Woman:   What’s the most embarrassing experience that ever happened to me? Uhm … well … I can’t think of anything I can actually talk about! I mean, they were such awful experiences, I don’t even want to think about them. Anyway, other people’s stories are much funnier, I always think, don’t you?

      My brother, for example … he tells fantastic stories. He loves telling stories—especially about himself—but he’s very good at it. I remember one story he told me—about an embarrassing experience he had. It made me laugh so much. It was the way he told it, with all the gestures and everything. He doesn’t seem to mind people laughing at him. I think he likes making people laugh—maybe that’s what it is.

      Anyway, this story he told me—it happened quite a few years ago, I think—five or six years at least. He was on vacation somewhere—Spain, was it? No, no, Turkey. Yes, it was definitely Turkey. He was there with his ex-wife. I think it was their last vacation together before they split up. They separated five years ago.

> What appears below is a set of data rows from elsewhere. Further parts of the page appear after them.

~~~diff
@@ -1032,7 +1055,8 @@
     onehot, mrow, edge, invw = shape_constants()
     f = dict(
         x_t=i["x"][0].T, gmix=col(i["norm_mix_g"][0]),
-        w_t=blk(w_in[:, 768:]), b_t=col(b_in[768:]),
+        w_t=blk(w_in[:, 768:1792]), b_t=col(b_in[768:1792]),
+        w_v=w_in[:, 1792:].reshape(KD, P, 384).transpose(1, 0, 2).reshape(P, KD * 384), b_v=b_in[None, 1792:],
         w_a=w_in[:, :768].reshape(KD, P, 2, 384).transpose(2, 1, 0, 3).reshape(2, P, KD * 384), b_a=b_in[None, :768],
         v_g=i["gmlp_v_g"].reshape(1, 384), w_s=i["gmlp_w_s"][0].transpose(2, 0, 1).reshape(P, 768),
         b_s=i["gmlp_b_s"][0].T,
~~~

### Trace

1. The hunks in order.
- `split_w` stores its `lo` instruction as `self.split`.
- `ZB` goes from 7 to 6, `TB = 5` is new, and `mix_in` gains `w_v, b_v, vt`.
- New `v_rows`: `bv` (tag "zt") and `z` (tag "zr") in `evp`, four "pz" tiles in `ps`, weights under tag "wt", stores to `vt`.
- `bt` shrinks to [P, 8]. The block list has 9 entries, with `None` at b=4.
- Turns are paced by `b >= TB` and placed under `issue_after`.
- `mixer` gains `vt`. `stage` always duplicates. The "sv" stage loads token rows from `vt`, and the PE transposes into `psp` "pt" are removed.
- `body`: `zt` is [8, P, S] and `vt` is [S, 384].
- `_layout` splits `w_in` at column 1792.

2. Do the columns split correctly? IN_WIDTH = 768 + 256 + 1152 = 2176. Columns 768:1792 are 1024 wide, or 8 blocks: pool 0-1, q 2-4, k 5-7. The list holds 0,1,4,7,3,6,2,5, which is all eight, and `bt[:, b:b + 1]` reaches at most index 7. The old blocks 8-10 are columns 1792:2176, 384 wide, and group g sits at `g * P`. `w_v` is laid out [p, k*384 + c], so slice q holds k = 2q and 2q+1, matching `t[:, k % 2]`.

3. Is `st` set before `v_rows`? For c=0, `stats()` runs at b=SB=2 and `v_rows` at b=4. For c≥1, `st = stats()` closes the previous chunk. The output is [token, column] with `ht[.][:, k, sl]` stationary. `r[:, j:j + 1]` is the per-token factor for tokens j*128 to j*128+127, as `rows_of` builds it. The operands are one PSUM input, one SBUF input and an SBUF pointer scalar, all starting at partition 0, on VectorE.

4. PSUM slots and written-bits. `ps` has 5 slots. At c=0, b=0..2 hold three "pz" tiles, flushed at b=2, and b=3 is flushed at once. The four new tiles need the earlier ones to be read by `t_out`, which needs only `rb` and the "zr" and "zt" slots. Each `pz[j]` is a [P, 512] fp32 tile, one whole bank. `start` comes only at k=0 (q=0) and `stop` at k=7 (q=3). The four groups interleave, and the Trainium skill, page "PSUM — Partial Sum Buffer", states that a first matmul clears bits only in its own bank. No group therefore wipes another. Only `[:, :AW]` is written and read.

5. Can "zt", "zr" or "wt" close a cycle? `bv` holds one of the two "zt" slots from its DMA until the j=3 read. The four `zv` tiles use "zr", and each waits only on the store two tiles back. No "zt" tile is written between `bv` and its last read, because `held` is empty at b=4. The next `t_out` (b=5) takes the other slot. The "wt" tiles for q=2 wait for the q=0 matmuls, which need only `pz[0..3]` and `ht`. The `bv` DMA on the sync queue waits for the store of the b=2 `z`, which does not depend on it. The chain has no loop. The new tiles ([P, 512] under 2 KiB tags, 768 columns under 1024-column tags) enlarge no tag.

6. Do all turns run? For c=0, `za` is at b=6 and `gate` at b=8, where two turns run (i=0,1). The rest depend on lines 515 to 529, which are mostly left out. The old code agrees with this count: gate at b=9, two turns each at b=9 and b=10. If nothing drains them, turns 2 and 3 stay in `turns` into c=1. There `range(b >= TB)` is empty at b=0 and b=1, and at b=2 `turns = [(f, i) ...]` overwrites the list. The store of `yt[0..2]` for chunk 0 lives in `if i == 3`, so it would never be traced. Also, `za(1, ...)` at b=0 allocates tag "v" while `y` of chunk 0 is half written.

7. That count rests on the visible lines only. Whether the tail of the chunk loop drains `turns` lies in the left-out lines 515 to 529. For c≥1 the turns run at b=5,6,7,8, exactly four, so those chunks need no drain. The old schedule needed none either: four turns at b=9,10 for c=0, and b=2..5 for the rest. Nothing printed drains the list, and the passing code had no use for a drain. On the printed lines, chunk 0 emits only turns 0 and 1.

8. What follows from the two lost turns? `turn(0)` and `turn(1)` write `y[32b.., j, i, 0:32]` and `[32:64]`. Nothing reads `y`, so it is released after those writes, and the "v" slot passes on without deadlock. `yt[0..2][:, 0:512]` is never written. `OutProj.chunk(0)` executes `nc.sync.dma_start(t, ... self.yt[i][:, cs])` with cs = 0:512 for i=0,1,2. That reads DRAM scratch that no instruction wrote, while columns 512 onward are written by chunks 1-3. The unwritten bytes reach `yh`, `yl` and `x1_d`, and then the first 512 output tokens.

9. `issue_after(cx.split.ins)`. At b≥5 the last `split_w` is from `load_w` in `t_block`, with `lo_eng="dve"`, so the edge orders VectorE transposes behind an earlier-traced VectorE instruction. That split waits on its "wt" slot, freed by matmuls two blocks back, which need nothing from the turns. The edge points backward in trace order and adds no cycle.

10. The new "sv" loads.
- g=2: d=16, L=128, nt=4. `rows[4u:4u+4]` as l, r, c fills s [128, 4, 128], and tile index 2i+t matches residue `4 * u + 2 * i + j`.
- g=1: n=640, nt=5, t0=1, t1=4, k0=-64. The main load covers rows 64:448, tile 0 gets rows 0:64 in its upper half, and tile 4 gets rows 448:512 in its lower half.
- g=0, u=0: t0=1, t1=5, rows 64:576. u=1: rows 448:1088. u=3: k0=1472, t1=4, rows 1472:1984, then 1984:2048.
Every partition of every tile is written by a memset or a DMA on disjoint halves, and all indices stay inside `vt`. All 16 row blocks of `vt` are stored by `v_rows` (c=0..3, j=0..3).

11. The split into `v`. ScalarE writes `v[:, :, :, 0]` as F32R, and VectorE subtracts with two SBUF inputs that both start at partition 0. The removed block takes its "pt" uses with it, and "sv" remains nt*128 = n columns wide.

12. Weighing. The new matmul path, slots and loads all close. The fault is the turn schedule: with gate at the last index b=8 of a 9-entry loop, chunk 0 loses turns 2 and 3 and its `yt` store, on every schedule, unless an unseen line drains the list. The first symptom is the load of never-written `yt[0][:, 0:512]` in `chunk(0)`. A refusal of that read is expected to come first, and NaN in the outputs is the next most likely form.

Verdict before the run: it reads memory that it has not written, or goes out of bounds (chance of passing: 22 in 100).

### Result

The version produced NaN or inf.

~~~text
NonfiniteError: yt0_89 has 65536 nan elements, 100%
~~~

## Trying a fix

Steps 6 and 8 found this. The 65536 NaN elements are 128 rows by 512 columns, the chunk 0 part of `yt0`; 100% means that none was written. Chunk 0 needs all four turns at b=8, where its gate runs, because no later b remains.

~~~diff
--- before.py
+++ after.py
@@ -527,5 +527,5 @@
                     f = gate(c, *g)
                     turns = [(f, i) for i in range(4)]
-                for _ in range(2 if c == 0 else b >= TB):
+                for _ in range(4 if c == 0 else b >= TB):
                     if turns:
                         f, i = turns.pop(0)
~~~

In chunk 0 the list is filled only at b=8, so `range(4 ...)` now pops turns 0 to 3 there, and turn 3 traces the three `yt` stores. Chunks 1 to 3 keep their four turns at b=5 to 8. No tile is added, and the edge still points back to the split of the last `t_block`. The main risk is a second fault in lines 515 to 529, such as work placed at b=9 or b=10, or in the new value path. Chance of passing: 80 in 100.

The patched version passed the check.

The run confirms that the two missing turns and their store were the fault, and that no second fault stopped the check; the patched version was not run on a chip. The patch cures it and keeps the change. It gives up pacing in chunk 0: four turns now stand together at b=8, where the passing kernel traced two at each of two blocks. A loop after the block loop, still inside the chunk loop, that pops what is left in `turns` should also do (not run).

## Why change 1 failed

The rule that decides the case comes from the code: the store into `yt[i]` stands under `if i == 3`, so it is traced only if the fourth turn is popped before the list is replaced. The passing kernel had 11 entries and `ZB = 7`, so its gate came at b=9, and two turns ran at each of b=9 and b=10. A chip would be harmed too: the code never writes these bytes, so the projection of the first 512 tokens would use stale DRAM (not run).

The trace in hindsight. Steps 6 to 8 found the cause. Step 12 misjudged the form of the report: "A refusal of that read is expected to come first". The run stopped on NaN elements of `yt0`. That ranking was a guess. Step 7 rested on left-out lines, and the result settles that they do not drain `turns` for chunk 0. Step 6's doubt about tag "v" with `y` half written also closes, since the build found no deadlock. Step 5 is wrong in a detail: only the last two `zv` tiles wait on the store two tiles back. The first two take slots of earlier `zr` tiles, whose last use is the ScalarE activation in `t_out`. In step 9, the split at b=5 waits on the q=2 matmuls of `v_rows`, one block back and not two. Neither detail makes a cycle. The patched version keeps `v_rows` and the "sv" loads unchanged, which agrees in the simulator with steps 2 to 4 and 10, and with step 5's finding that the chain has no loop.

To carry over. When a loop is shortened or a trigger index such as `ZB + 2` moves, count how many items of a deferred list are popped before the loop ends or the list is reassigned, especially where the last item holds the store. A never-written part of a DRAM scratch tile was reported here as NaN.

      Anyway, to get back to the story, Bob—that’s my brother’s name, by the way—was walking on the beach alone one afternoon when he saw this man trying to pull a boat out of the water. Apparently, it looked quite heavy. So Bob wanted to help. He’s that sort of person—very sociable. He likes talking to people and doing things for them. So he went up to this man and started using sign language … you know, pointing to himself and to the boat and miming pulling the boat out of the water. He even said “Me help you, yes?” in very simple, very bad English … like baby talk—honestly! Of course, he thought the man was local, you know, Turkish.

      Well—this is the best part—the man looked at him for a moment and said, “Thanks mate, but I can manage.” He was English of course! My brother felt so stupid, you can imagine—making a fool of himself and talking like Tarzan in the movies. I laughed so much. I couldn’t stop. The best thing was that Bob laughed a lot, too. Great story …

3. Listen and answer the questions below.

1   According to June, what activity did people used to be embarrassed or ashamed of doing?

      Writing with their left hand.

2   How old was June when her parents realized she was left-handed?


3   How was she stopped from using her left hand to write with before she started school?


4   What two reasons does June give for people not being allowed to be left-handed in the past?


5   Which hand does June use to write with now?


6   What percentage of people in the world is left-handed?


Answer & Audioscript

suggested answers:

2   15 months old

3   It was tied behind her back

4   It had been considered unlucky or culturally unacceptable

5   her left (one)

6   (about) 10%


Narrator:   Listen to June talking about her experience of learning to write.

June:   It’s interesting how things change with time. These days, in the U.K., writing with your left hand isn’t something to be embarrassed or ashamed of. It’s not a habit that people generally try to get you to change nowadays, but, at the time when I was born, it was. I don’t remember the look on my parents’ faces the first time I picked up a pencil and used my left hand. I was only eighteen months old at the time, no—actually, I remember Mom saying I was fifteen months old. But I do remember that, until I started school, I was made to write with my right hand, and that my left one used to be tied behind my back so I wouldn’t use it. As you can imagine, it didn’t feel natural for me to use my right hand, so my writing was terrible. You could hardly read it! Fortunately, by the time I started school, attitudes had changed, and people were allowed to be left-handed. It was no longer considered to be unlucky or culturally unacceptable.

      As soon I as could, I started learning how to write with my left hand again. It felt a lot more natural to me, and my writing became so much neater. I still think it’s pretty strange that, in some places in the world, being left-handed is considered a bad thing.

      I think I read somewhere that twenty percent—no, I have that wrong, it was about ten percent of the world’s population is left-handed!